Geometric Description of Rotating Shallow Water Equations

Scientists achieved a complete geometric description of linearized rotating shallow water equations (RSWE) using the full geometric tensor (QGT) on an f-plane. The research establishes a framework unifying band geometry through a metric quantifying wave polarization changes and a Berry curvature controlling geometric phases. Experiments reveal that the QGT provides compact, symmetry-guided expressions for all three bands, highlighting the transverse structure of the metric and a monopole-like Berry curvature that yields specific Chern numbers for the Poincaré bands. This detailed geometric characterization offers new insights into wave dynamics relevant to atmospheric and oceanic modeling.

The team measured the components of the QGT, beginning with calculations based on spectral representation to facilitate generalization to higher spin-S models. Results demonstrate that components of the QGT involving the z-axis are zero, simplifying the analysis and revealing key symmetries within the system. Subsequent calculations, utilizing raising and lowering operators for spin S, yielded specific values for the matrix elements necessary to define the QGT components, specifically Q(m)xx = Q(m)yy = Cm d2, where Cm = S(S + 1) −m2 2, and Q(m)xy = im 2d2. Measurements confirm that the final expression for the QGT, Q(m)ij = Cm ∂id · ∂j d + im 2 d · ∂id × ∂j d, encapsulates the full geometric properties of the system.

The derived FS metric, g(m)ij, exhibits a null direction along the parameter vector d, indicating that radial derivatives vanish and the geometry is confined to a sphere in parameter space. Furthermore, the Berry curvature tensor, F(m)ij, also shares this null direction, demonstrating rotational covariance of the Hamiltonian. The team successfully computed all components of the QGT, providing a comprehensive framework for understanding wave behavior in rotating shallow water systems. The breakthrough delivers a feasible route to probing this geometry in rotating-tank experiments through weak, time-periodic parametric driving, detailing how control parameters (kx, ky, f) influence the QGT, enabling experimental verification of the theoretical predictions. Tests prove the utility of spherical coordinates for simplifying the FS metric, resulting in a diagonal form g(m)(θ, φ, d) = Cm 0 0 0 Cm sin2 θ 0 0 0 0. This detailed geometric description has implications for understanding wave dynamics in diverse physical systems, ranging from atmospheric and oceanic phenomena to two-dimensional electron gases and active-matter fluids.

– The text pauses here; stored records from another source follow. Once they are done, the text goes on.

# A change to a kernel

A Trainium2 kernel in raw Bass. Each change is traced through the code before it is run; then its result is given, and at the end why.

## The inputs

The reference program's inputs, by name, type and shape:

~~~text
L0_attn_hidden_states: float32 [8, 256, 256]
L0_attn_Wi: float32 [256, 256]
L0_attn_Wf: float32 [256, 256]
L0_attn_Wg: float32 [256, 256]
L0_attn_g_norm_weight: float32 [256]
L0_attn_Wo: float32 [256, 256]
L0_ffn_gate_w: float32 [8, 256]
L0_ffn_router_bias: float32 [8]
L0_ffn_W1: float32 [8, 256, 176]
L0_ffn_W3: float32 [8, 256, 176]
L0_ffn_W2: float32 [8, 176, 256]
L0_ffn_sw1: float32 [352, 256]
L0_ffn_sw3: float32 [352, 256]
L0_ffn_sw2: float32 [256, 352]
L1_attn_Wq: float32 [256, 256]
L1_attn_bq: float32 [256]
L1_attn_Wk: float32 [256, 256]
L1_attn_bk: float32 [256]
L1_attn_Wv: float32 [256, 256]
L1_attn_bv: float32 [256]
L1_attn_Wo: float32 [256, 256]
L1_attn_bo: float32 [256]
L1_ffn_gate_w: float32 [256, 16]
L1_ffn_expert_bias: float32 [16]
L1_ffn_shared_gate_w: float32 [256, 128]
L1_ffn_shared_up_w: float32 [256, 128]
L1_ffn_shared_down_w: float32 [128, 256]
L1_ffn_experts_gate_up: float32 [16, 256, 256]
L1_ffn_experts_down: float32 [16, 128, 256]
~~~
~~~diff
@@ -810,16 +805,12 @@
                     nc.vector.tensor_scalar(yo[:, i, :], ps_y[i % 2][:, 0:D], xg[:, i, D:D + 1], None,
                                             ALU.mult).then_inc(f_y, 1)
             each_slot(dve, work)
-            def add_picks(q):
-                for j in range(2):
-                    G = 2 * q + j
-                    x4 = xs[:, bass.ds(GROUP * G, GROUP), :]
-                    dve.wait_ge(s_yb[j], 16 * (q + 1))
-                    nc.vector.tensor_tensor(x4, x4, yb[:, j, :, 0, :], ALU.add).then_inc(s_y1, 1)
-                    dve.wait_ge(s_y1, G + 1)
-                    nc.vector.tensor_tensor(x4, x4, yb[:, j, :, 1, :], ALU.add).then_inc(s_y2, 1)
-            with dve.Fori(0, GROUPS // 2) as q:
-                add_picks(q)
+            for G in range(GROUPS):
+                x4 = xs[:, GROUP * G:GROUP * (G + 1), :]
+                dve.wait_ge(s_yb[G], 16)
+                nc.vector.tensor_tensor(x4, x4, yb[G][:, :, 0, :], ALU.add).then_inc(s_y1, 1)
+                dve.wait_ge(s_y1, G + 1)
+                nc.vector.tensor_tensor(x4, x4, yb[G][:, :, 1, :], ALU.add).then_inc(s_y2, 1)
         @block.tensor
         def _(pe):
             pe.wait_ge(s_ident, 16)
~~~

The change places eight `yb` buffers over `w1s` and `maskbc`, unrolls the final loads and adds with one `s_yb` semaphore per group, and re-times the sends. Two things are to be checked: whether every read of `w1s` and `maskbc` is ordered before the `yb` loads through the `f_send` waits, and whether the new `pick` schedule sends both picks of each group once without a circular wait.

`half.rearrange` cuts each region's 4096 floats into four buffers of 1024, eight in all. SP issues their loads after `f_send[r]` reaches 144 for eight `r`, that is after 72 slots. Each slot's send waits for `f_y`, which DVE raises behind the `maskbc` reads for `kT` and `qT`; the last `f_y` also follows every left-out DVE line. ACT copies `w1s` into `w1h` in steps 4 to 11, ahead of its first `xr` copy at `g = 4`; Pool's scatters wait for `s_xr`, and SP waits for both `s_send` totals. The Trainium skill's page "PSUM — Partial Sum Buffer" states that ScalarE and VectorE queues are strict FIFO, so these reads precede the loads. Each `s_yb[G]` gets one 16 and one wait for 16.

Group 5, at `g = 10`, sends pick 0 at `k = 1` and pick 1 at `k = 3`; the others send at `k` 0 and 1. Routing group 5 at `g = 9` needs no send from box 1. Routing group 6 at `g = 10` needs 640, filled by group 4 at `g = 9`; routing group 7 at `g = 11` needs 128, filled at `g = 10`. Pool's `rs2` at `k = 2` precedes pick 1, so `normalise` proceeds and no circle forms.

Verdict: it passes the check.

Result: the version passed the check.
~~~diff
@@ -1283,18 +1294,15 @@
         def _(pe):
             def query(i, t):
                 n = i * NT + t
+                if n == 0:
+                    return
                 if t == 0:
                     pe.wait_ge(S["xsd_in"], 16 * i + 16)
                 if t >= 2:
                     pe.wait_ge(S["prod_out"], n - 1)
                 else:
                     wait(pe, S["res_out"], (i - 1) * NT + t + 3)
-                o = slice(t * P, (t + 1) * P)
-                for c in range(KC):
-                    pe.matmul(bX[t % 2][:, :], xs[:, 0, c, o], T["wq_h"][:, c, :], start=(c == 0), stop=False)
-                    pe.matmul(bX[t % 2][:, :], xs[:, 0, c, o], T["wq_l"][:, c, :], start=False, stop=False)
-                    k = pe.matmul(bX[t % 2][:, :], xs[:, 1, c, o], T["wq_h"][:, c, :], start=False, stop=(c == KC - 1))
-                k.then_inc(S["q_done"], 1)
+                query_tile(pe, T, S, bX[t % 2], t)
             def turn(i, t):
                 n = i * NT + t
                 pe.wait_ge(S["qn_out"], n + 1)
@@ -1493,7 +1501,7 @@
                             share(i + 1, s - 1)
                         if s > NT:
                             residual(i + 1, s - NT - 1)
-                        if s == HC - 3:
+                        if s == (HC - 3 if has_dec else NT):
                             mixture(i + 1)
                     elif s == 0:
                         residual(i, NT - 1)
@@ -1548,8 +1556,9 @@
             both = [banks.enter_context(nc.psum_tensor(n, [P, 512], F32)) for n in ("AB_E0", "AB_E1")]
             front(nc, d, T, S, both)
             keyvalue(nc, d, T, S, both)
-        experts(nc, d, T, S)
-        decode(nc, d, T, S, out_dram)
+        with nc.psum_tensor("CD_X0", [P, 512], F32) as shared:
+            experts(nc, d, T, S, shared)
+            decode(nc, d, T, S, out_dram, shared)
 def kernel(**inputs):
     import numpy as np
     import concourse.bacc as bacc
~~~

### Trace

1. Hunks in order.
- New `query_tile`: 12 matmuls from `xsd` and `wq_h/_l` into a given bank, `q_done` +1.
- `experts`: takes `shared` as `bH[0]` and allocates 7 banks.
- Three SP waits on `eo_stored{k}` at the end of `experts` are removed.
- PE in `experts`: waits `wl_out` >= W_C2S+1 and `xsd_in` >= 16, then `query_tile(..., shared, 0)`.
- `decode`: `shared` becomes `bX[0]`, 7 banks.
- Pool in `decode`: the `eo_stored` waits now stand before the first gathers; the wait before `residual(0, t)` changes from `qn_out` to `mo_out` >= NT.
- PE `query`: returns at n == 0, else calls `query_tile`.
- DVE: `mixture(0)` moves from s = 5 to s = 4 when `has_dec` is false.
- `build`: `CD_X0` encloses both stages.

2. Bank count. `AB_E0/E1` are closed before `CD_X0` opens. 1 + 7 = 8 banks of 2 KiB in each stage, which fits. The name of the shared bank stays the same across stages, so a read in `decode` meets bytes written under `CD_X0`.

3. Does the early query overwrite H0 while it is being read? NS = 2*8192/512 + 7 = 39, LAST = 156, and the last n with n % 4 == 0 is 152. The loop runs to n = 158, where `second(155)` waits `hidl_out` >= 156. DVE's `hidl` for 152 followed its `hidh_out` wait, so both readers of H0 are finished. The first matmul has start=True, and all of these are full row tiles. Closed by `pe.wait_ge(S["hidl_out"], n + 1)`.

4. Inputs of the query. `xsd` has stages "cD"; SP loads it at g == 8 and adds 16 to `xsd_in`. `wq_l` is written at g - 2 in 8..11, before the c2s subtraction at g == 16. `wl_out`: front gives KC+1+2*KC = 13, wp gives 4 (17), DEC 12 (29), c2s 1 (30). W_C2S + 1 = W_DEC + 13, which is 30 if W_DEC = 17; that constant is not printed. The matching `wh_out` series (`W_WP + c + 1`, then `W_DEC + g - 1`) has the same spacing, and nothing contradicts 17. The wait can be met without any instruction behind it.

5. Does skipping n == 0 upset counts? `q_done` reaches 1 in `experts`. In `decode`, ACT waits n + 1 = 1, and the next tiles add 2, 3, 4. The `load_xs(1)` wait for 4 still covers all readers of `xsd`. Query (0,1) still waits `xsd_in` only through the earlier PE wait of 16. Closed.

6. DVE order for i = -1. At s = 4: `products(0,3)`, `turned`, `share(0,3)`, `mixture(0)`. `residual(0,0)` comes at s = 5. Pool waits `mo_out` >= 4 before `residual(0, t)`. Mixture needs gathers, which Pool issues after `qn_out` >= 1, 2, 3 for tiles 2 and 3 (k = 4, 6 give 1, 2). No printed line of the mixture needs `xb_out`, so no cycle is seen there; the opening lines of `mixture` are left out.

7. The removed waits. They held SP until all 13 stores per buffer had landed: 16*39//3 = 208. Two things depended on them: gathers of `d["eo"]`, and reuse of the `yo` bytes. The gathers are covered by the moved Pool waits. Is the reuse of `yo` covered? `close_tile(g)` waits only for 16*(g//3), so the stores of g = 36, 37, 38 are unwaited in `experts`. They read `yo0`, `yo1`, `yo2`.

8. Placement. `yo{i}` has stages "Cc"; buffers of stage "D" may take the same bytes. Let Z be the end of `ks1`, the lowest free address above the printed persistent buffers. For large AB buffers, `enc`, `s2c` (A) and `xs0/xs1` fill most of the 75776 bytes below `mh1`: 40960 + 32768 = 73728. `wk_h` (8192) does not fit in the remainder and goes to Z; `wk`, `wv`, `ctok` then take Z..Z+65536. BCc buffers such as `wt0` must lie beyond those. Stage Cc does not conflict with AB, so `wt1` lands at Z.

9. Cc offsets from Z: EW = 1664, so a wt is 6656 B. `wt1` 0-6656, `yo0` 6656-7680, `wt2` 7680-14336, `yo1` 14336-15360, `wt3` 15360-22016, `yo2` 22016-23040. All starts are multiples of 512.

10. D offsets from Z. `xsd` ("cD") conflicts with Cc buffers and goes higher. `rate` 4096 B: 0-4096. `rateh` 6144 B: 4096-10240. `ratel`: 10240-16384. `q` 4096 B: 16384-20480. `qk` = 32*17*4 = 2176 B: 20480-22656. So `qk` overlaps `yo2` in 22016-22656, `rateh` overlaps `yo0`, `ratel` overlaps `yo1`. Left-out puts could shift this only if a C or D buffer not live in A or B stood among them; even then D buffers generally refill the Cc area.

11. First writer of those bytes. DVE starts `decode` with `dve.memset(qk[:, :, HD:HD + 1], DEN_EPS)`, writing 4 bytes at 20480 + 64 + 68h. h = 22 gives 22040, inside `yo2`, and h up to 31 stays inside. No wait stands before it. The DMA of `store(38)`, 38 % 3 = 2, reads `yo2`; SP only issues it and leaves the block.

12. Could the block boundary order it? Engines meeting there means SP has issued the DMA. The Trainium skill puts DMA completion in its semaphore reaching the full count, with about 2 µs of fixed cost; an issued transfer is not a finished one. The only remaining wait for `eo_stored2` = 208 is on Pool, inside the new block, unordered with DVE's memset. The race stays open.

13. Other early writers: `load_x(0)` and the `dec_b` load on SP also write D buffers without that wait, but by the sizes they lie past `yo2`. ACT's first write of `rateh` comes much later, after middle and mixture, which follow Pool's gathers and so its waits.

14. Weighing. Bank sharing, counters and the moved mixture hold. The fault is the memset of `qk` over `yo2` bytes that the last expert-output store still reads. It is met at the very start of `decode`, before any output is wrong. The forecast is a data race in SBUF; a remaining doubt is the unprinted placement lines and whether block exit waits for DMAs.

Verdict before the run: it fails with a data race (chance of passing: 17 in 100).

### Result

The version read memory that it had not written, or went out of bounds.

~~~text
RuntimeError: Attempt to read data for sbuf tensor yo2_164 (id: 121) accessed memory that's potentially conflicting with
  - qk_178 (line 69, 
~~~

Quantum Geometry of Rotating Shallow Water Equations

This work establishes a quantum-geometric description of the rotating shallow water equations (RSWE) by calculating the full quantum geometric tensor (QGT) for the three linear wave bands. Researchers moved beyond a purely topological characterization of the linearized RSWE, successfully extracting both geometric data, the Fubini, Study metric, and topological data, the Berry curvature, encoded within the QGT. The resulting framework reveals a consistent structure, where the metric defines distances between states and the Berry curvature governs geometric phases within the parameter space of the RSWE. The significance of this achievement lies in its ability to separate robustly quantized properties, such as integrated curvature, from aspects related to overall metric scale, allowing for systematic comparisons between bands and a clearer understanding of the physical effects driven by topology versus geometry.

Furthermore, the study demonstrates that the RSWE share a “Riemannian + symplectic” structure with multiband quantum systems, suggesting a deeper connection between these seemingly disparate fields. The authors propose a method for experimentally probing this geometry through weak, time-periodic parametric driving in rotating tank experiments, offering a pathway to measure both metric and curvature. Acknowledging limitations, the authors highlight the need to integrate the QGT into a wave-packet theory applicable to slowly varying backgrounds. They anticipate that the Berry curvature will govern post-eikonal corrections to ray trajectories, while the quantum metric will contribute to the diffractive spreading of wave envelopes. Future research will focus on developing this theoretical framework and exploring its implications.